銀二の顎が引き締まる。ルミナの瞳が冷たく光った。ジーンが無言で頷く。


「彼らは言う、“削除”が名分だ。だが裏では、日本の“再起不能化”を狙っている。主要なインフラと、創作基盤を破壊し、長年かけて築かれた影響力を一挙に潰す――それが本当の狙いだ」



ピノンの手が震えた。スクリーンには、外交メモや極秘通信の断片が表示される。そこに書かれた論調は冷徹で計算高い。

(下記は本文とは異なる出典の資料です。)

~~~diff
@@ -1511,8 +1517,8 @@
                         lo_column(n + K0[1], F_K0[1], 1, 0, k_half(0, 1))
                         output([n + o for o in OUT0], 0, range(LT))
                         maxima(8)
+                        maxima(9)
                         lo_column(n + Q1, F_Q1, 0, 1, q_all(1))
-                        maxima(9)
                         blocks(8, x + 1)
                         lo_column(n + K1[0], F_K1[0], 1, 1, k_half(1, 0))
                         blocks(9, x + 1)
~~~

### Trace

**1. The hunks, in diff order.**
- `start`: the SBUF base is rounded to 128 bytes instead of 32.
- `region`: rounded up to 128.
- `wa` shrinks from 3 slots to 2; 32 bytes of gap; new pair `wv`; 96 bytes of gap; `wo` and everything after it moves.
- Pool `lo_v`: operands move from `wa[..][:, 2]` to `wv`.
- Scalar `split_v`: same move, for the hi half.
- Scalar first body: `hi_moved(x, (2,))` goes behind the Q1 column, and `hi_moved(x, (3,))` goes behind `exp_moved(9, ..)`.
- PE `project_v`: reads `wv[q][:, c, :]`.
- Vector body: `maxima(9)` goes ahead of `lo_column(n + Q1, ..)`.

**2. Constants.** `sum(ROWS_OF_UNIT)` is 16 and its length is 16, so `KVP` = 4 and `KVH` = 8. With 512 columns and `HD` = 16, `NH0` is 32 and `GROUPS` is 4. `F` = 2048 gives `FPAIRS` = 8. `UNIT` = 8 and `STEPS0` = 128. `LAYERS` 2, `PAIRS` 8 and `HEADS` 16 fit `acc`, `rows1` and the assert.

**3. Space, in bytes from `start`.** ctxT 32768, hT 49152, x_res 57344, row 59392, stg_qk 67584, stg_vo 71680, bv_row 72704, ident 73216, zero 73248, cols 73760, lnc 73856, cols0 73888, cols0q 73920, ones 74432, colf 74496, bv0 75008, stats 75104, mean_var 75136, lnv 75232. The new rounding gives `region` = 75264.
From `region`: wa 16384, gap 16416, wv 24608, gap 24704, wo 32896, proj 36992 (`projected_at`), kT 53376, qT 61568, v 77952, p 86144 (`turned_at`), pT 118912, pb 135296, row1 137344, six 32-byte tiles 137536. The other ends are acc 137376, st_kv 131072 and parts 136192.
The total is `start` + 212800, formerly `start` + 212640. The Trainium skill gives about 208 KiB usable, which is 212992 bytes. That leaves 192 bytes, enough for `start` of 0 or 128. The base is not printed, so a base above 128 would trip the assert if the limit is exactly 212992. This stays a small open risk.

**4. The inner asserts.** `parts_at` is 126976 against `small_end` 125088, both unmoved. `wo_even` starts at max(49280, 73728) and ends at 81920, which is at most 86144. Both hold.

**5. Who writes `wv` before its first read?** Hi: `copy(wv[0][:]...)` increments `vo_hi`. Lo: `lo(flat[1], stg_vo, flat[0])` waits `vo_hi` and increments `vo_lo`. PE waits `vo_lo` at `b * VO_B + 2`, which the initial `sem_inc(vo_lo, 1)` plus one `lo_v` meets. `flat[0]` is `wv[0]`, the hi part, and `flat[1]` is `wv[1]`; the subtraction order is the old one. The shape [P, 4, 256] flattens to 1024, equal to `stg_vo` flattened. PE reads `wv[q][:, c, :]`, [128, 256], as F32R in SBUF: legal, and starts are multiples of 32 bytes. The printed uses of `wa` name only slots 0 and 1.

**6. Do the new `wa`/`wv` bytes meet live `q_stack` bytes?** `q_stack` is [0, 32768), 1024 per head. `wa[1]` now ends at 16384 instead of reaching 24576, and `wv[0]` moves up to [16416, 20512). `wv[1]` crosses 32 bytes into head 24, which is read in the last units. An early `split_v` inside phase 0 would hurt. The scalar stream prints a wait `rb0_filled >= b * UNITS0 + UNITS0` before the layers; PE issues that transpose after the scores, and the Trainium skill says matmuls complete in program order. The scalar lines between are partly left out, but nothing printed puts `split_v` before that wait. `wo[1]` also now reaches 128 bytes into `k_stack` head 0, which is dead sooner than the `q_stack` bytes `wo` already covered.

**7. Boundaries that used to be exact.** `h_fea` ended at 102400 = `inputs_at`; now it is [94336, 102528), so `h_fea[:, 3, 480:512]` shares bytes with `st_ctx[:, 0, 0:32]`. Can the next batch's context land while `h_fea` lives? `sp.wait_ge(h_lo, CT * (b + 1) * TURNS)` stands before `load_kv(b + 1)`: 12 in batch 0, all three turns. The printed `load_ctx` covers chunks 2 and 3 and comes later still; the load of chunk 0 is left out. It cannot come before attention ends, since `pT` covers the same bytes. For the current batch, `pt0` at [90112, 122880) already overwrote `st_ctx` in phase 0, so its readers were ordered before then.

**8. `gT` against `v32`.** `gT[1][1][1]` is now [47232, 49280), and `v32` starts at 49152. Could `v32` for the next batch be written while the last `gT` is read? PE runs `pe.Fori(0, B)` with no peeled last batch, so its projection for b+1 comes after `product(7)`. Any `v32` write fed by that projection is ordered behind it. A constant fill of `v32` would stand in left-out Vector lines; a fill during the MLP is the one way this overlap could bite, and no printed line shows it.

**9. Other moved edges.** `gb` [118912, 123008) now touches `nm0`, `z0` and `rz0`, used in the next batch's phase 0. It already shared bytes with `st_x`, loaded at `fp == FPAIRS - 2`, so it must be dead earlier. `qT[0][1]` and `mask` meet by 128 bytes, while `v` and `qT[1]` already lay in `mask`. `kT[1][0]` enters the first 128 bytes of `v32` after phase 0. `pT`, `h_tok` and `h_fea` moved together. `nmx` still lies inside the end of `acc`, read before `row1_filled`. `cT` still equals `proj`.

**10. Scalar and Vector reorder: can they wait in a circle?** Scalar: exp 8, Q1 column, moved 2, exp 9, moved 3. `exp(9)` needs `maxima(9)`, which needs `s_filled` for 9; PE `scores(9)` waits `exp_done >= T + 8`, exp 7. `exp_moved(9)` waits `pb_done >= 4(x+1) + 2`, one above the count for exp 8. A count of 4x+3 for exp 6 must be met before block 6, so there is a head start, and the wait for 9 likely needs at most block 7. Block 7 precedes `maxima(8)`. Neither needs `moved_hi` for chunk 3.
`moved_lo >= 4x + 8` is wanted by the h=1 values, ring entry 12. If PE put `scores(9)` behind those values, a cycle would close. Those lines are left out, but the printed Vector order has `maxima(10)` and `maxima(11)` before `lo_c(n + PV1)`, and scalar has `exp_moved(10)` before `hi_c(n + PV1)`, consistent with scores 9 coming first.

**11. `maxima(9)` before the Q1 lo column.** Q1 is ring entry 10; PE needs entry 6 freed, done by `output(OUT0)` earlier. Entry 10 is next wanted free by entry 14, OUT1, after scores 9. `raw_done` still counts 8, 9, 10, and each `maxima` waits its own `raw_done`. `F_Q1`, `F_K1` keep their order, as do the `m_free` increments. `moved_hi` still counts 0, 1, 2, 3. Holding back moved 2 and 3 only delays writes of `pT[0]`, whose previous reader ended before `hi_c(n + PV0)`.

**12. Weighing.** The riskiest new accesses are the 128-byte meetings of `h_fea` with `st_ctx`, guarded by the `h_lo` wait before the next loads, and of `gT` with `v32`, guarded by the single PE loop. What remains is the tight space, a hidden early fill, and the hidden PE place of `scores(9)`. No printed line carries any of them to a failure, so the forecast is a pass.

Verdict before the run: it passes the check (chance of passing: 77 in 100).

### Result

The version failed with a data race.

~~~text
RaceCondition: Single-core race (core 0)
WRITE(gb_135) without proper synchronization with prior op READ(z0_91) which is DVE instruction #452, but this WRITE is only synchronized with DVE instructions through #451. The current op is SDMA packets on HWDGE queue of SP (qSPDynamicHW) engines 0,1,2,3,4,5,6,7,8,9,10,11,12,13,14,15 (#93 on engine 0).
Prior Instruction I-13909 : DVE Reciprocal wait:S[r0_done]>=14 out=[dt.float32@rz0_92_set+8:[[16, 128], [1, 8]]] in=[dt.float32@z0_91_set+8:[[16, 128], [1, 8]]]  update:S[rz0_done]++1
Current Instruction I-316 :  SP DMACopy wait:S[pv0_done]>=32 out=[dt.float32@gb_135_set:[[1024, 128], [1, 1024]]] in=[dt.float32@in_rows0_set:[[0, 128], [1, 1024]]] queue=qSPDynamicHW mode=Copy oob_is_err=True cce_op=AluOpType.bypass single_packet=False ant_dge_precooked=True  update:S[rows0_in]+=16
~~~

「つまり核の発射は、ウイルス除去という“建前”で国際決議を正当化し、実行されれば日本の主要都市、産業、文化基盤を一度に瓦解させる計画――一部の勢力による“地政学的な再編”だ」



ルミナが小さく笑うような声を漏らした。


「酷い話ね。文化まで消し去ろうなんて」


ブレイズの拳が机に落ちるような音を立てた。


「自分たちの“尊厳”のために他国を壊すってのか。ふざけんなよ」


ジーンが冷静にモニターへ視線を戻す。


「しかも手口は巧妙だ。ウイルスとサーバーという“見えない脅威”を盾にすれば、国際的な合意も取りやすい。テクノロジーの盲点を突いた、極めて計算された一手だよ」


「これを止めるには――」


銀二が言葉を詰まらせる。ピノンは首を振った。


「止めるのは容易しゃない。だが動くしかない。公にすれば、国際情勢はさらに悪化する。だから俺たちは、裏で出来ることをやる」


その場に沈黙が訪れる。全員が己の役割を静かに受け止めた。目の前のスクリーンに映るのは、もはやゲームの勝敗だけではない。文化と人々の暮らし、未来そのものを賭けた闘いだった。


ピノンは最後に言った。


「エンガがゼクスを止める――それがまず、ここから始まる。手段は選べない。ただ、やるんだ」


窓の外、ほんの一瞬だけ夕陽が顔を出し、彼らの影を長く伸ばした。世界の決断は、もう後戻りできないところまで来ている。